[R] Predicted values from glm() when linear predictor is NA.
jdnewm|| @end|ng |rom dcn@d@v|@@c@@u@
Thu Jul 28 07:31:14 CEST 2022
But "disappearing" is not what NA is supposed to do normally. Why is it being treated that way here?
On July 27, 2022 7:04:20 PM PDT, John Fox <jfox using mcmaster.ca> wrote:
>The coefficient of TrtTime:LifestageL1 isn't estimable (as you explain) and by setting it to NA, glm() effectively removes it from the model. An equivalent model is therefore
>> fit2 <- glm(cbind(Dead,Alive) ~ TrtTime + Lifestage +
>+ I((Lifestage == "Egg + L1")*TrtTime) +
>+ I((Lifestage == "L1 + L2")*TrtTime) +
>+ I((Lifestage == "L3")*TrtTime),
>+ family=binomial, data=demoDat)
>glm.fit: fitted probabilities numerically 0 or 1 occurred
>> cbind(coef(fit, complete=FALSE), coef(fit2))
> [,1] [,2]
>(Intercept) -0.91718302 -0.91718302
>TrtTime 0.88846195 0.88846195
>LifestageEgg + L1 -45.36420974 -45.36420974
>LifestageL1 14.27570572 14.27570572
>LifestageL1 + L2 -0.30332697 -0.30332697
>LifestageL3 -3.58672631 -3.58672631
>TrtTime:LifestageEgg + L1 8.10482459 8.10482459
>TrtTime:LifestageL1 + L2 0.05662651 0.05662651
>TrtTime:LifestageL3 1.66743472 1.66743472
>There is no problem computing fitted values for the model, specified either way. That the fitted values when Lifestage == "L1" all round to 1 on the probability scale is coincidental -- that is, a consequence of the data.
>I hope this helps,
>On 2022-07-27 8:26 p.m., Rolf Turner wrote:
>> I have a data frame with a numeric ("TrtTime") and a categorical
>> ("Lifestage") predictor.
>> Level "L1" of Lifestage occurs only with a single value of TrtTime,
>> explicitly 12, whence it is not possible to estimate a TrtTime "slope"
>> when Lifestage is "L1".
>> Indeed, when I fitted the model
>> fit <- glm(cbind(Dead,Alive) ~ TrtTime*Lifestage, family=binomial,
>> I got:
>>> (Intercept) -0.91718302
>>> TrtTime 0.88846195
>>> LifestageEgg + L1 -45.36420974
>>> LifestageL1 14.27570572
>>> LifestageL1 + L2 -0.30332697
>>> LifestageL3 -3.58672631
>>> TrtTime:LifestageEgg + L1 8.10482459
>>> TrtTime:LifestageL1 NA
>>> TrtTime:LifestageL1 + L2 0.05662651
>>> TrtTime:LifestageL3 1.66743472
>> That is, TrtTime:LifestageL1 is NA, as expected.

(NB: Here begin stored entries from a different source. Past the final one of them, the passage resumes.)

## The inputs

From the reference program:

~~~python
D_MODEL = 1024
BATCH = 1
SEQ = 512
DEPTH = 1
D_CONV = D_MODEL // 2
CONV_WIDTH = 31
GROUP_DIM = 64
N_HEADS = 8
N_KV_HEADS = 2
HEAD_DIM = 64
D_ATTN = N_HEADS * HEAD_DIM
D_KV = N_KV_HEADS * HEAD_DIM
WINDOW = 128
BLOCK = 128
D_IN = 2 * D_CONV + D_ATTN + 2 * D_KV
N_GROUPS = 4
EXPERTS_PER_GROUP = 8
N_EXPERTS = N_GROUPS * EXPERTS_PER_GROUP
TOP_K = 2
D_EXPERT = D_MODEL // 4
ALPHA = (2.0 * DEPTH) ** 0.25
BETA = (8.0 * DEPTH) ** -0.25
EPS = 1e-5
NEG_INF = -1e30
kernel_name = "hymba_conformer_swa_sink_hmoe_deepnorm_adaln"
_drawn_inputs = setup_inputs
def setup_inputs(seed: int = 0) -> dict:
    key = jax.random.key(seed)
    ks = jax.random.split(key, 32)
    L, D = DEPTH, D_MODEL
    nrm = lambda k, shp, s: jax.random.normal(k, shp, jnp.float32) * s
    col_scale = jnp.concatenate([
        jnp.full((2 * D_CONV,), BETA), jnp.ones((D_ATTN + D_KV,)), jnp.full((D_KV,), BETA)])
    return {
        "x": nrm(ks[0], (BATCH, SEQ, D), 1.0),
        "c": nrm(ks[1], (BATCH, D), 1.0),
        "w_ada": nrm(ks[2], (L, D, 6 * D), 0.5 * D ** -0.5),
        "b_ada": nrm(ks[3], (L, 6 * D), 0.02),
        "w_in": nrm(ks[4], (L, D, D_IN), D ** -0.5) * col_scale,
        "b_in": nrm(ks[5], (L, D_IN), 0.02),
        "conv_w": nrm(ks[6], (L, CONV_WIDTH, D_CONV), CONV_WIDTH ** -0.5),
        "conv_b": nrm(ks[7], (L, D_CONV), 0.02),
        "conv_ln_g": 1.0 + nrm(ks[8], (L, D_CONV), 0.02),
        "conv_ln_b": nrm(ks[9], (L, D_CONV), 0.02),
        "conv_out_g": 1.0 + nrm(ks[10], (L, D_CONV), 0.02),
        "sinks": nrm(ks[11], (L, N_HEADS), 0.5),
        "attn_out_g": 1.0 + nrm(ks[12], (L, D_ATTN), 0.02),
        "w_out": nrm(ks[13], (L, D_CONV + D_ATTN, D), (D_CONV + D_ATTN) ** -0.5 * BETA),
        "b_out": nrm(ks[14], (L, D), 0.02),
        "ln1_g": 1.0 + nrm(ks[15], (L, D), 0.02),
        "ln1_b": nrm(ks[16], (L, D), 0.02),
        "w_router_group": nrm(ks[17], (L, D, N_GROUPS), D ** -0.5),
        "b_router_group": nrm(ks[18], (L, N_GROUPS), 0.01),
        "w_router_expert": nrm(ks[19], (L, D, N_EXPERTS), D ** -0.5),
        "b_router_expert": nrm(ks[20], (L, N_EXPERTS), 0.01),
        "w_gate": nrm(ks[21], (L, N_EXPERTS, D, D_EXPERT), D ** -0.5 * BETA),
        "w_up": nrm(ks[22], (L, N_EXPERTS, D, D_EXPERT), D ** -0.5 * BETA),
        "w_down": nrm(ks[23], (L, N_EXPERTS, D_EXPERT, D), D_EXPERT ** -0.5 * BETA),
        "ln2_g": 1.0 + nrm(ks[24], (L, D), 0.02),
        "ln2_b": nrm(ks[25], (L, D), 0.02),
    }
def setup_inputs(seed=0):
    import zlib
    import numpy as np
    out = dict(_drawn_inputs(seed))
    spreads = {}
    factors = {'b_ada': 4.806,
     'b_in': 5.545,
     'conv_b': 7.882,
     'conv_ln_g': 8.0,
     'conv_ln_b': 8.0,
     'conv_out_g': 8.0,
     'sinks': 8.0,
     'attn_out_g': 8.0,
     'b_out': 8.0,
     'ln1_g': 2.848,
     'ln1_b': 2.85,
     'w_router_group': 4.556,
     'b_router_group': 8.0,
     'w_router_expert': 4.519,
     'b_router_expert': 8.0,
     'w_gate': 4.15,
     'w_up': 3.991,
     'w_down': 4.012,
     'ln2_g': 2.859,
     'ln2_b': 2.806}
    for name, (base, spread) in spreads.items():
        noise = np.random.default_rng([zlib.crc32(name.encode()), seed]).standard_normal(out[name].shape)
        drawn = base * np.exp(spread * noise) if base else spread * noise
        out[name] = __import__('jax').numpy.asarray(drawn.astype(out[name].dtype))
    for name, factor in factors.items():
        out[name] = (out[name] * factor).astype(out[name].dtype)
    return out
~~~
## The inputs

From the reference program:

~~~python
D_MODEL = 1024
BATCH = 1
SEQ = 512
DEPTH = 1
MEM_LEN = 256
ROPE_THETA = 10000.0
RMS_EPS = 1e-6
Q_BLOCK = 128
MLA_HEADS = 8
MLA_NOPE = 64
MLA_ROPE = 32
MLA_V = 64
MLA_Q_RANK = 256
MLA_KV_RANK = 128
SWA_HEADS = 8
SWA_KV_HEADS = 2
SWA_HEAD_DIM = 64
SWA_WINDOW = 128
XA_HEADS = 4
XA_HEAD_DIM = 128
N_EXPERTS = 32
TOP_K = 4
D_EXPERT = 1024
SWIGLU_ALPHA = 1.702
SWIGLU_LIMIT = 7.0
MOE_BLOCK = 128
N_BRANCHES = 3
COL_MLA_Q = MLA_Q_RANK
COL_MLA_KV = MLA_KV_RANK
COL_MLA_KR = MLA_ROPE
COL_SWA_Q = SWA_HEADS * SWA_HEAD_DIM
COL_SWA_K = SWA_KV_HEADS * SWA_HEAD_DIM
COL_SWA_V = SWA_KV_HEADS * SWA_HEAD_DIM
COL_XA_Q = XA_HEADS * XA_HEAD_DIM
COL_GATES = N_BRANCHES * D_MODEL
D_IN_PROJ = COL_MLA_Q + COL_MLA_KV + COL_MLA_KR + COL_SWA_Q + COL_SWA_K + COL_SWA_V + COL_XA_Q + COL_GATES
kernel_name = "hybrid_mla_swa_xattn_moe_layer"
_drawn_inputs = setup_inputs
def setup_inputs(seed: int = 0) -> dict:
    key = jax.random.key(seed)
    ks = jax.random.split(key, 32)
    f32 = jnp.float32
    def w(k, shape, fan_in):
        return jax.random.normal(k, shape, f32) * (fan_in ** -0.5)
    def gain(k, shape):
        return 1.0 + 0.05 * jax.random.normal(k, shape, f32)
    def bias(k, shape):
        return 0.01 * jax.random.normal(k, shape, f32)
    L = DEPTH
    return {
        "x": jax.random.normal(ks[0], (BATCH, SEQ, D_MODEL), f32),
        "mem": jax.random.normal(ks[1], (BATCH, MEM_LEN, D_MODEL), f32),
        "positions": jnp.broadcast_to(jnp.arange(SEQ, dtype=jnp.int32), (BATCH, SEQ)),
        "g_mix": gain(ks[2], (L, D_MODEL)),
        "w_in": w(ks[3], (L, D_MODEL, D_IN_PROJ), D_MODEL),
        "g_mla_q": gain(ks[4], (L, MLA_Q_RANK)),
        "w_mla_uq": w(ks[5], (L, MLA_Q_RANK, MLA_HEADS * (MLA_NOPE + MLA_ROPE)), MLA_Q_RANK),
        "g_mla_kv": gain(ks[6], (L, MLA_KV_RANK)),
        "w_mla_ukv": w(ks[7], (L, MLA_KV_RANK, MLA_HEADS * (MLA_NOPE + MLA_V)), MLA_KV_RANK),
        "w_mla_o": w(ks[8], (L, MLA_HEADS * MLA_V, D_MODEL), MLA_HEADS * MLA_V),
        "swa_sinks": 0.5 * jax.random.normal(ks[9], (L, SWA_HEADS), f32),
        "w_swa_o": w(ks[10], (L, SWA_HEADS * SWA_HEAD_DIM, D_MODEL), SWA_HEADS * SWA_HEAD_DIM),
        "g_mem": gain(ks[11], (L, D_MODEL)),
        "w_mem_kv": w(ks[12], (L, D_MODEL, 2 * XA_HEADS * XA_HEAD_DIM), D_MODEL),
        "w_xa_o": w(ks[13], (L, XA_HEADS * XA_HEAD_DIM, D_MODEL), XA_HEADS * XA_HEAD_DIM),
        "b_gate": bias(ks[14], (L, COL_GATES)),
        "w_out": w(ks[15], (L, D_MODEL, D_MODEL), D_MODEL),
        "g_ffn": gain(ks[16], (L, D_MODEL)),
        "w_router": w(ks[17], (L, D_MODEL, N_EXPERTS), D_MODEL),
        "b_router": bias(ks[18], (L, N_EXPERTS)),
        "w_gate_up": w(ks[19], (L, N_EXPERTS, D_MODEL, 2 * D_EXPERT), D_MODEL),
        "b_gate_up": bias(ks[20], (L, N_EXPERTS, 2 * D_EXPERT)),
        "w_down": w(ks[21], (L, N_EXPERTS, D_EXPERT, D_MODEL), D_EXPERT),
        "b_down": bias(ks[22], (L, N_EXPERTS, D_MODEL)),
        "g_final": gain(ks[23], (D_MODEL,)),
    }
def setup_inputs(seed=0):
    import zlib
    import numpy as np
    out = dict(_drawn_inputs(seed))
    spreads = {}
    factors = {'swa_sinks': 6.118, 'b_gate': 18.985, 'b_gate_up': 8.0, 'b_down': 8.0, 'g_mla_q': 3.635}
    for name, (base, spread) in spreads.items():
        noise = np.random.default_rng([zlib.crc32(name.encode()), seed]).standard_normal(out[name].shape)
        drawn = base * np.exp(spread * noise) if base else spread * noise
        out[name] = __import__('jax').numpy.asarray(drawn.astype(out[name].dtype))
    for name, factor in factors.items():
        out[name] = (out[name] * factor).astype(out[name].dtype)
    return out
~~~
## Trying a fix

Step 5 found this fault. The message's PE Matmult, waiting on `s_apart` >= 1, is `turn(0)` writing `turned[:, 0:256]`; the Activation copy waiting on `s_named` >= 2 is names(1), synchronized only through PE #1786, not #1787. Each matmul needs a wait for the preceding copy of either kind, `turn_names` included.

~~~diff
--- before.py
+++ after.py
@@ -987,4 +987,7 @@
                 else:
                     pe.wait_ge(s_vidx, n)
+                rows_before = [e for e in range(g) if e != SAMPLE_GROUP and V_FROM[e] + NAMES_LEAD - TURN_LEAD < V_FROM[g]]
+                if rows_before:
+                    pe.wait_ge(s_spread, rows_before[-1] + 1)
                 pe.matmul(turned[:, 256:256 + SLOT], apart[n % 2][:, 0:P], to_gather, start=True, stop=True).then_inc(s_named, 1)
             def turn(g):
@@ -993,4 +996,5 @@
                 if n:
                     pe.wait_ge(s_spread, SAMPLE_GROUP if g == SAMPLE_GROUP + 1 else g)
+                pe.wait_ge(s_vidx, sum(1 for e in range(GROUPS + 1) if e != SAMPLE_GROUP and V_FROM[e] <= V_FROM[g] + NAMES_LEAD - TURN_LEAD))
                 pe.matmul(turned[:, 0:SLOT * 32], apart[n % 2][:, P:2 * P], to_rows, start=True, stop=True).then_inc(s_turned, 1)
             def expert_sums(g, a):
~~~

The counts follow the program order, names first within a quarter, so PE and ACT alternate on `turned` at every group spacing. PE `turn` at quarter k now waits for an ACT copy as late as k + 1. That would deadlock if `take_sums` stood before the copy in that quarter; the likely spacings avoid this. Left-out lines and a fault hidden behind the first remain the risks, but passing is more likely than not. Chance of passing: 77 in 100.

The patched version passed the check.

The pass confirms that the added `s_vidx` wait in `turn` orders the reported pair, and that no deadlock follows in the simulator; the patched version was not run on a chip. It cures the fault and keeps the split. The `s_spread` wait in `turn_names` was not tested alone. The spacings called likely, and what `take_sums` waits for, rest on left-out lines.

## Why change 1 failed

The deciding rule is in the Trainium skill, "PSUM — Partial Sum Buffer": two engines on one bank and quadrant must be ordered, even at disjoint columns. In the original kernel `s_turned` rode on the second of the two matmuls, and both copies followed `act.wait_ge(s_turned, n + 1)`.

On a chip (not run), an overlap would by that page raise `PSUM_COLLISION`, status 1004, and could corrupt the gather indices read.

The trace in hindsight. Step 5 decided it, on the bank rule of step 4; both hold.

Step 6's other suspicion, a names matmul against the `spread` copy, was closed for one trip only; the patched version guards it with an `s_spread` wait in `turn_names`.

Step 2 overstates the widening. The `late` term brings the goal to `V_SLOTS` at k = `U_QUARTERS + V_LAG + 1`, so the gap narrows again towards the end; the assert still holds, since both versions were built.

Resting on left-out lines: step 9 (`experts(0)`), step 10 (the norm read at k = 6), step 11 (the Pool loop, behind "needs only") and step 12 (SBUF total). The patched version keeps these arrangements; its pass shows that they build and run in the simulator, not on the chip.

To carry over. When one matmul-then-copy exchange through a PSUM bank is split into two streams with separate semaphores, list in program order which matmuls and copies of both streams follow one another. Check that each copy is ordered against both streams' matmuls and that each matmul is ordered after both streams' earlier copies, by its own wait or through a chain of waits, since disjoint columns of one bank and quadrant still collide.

>> I would have thought that fitted or predicted values corresponding to
>> Lifestage = "L1" would thereby be NA, but this is not the case:
>>> 26 65 131
>>> 24.02007 24.02007 24.02007
>>> 26 65 131
>>> 1 1 1
>> That is, the predicted values on the scale of the linear predictor are
>> large and positive, rather than being NA.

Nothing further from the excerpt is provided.